The attorney general doesn't see it that way. Instead, Becerra sees a private right of action as an avenue for consumers to take power into their own hands when his office cannot.

"My office is working hard to hold companies accountable for violating privacy laws, but defending the privacy rights of 40 million Californians is a massive undertaking," Becerra said. "Consumers need the authority to pursue remedies themselves. They deserve their data in court. As California State Sen. Hannah-Beth Jackson, D-19th district, explained, "a right without a remedy is no right at all."

The Senate committee has its fair share of proposed privacy bills to work with, whether it's Wicker's Setting an American Framework to Ensure Data Access, Transparency, and Accountability Act or Sen. Maria Cantwell's, D-Wash., Consumer Online Privacy Rights Act. The debate over the private right of action and state preemption will likely continue for the foreseeable future, and the passage of one of these laws in the foreseeable future seems unlikely.

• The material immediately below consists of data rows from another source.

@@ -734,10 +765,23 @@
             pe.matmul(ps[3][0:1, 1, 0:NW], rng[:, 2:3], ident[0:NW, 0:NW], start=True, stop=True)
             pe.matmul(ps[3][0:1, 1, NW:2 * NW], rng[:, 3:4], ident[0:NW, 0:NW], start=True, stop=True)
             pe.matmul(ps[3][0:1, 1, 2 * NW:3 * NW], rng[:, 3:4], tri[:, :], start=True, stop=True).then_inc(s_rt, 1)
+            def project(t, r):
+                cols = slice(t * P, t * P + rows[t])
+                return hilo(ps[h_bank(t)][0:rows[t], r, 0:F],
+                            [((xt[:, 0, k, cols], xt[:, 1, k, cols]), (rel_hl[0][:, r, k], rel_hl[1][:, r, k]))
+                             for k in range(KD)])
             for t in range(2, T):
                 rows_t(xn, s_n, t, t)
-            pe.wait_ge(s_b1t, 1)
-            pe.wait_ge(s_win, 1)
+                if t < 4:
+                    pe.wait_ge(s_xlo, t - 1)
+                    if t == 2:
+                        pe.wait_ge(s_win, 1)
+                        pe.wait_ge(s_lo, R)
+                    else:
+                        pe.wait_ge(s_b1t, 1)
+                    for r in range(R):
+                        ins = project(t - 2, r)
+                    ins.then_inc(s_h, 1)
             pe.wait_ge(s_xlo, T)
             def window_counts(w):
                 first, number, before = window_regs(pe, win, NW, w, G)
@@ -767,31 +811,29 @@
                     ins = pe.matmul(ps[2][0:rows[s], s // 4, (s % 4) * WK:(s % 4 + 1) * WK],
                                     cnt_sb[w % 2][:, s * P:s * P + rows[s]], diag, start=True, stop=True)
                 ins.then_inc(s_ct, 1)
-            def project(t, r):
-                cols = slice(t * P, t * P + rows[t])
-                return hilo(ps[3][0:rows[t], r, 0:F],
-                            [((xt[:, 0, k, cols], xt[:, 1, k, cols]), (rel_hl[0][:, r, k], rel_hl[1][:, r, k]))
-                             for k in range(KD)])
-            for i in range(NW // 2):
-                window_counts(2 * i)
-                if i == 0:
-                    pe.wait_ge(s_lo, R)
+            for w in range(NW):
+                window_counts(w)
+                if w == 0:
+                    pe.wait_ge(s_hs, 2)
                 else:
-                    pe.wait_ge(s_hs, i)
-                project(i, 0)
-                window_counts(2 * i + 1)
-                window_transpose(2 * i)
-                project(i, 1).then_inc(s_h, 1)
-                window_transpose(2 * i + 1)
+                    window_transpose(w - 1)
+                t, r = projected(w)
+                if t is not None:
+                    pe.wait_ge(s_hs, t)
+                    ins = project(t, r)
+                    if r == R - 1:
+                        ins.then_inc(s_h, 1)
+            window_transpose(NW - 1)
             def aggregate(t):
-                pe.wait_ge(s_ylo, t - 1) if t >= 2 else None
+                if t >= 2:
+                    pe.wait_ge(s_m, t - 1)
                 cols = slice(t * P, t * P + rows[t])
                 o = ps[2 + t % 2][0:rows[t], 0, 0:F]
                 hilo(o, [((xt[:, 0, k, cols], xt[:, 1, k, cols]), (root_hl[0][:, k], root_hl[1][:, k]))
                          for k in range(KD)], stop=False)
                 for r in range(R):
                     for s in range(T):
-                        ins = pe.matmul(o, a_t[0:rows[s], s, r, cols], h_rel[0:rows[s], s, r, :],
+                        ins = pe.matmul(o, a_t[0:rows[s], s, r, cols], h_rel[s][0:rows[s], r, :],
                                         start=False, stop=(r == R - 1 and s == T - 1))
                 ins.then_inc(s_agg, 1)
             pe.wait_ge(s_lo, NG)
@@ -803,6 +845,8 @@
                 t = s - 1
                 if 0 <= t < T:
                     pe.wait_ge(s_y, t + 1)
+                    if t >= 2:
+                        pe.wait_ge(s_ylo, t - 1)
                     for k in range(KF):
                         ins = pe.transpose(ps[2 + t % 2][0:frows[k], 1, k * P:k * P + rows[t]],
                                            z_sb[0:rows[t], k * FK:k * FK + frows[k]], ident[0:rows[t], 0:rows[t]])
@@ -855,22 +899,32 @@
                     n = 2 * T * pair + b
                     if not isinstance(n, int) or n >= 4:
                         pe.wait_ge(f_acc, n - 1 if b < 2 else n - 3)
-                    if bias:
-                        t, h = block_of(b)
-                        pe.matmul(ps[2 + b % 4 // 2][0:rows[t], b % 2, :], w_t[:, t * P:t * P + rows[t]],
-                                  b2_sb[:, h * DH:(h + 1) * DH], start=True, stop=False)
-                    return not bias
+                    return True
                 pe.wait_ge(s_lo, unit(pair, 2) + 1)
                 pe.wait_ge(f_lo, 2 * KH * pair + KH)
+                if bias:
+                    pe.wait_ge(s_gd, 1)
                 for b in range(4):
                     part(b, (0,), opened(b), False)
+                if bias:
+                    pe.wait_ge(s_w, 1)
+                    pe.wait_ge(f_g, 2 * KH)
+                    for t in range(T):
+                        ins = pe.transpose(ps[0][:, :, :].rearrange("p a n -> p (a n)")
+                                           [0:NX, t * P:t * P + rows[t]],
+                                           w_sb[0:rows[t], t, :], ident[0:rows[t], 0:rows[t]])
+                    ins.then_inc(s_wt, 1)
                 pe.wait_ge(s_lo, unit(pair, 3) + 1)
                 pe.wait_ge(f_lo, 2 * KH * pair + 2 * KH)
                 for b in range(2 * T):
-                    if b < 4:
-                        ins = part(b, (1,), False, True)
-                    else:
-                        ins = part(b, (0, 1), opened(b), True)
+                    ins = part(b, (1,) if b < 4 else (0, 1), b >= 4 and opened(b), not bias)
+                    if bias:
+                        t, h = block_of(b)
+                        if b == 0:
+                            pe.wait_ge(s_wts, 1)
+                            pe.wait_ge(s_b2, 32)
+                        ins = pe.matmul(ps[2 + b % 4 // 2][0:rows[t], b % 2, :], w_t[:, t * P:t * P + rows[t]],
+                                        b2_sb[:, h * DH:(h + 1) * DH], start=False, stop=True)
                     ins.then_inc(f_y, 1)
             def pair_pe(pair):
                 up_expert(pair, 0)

It does not mean all hope is lost. Members of the panel said on several occasions the proposed privacy bills in the committee share a lot of common ground, and there is plenty of hope for those differences to be bridged and a federal bill to become the law of the land.

"I believe we must start from the perspective that people have the right to own and control their personal data and that companies have a legal obligation to be responsible stewards of that data," Brill said. "The bills this committee has put forward share these important principles and contain, frankly, more similarities than they do differences. The similarities between all of the bills we have before us make me increasingly hopeful something can get done."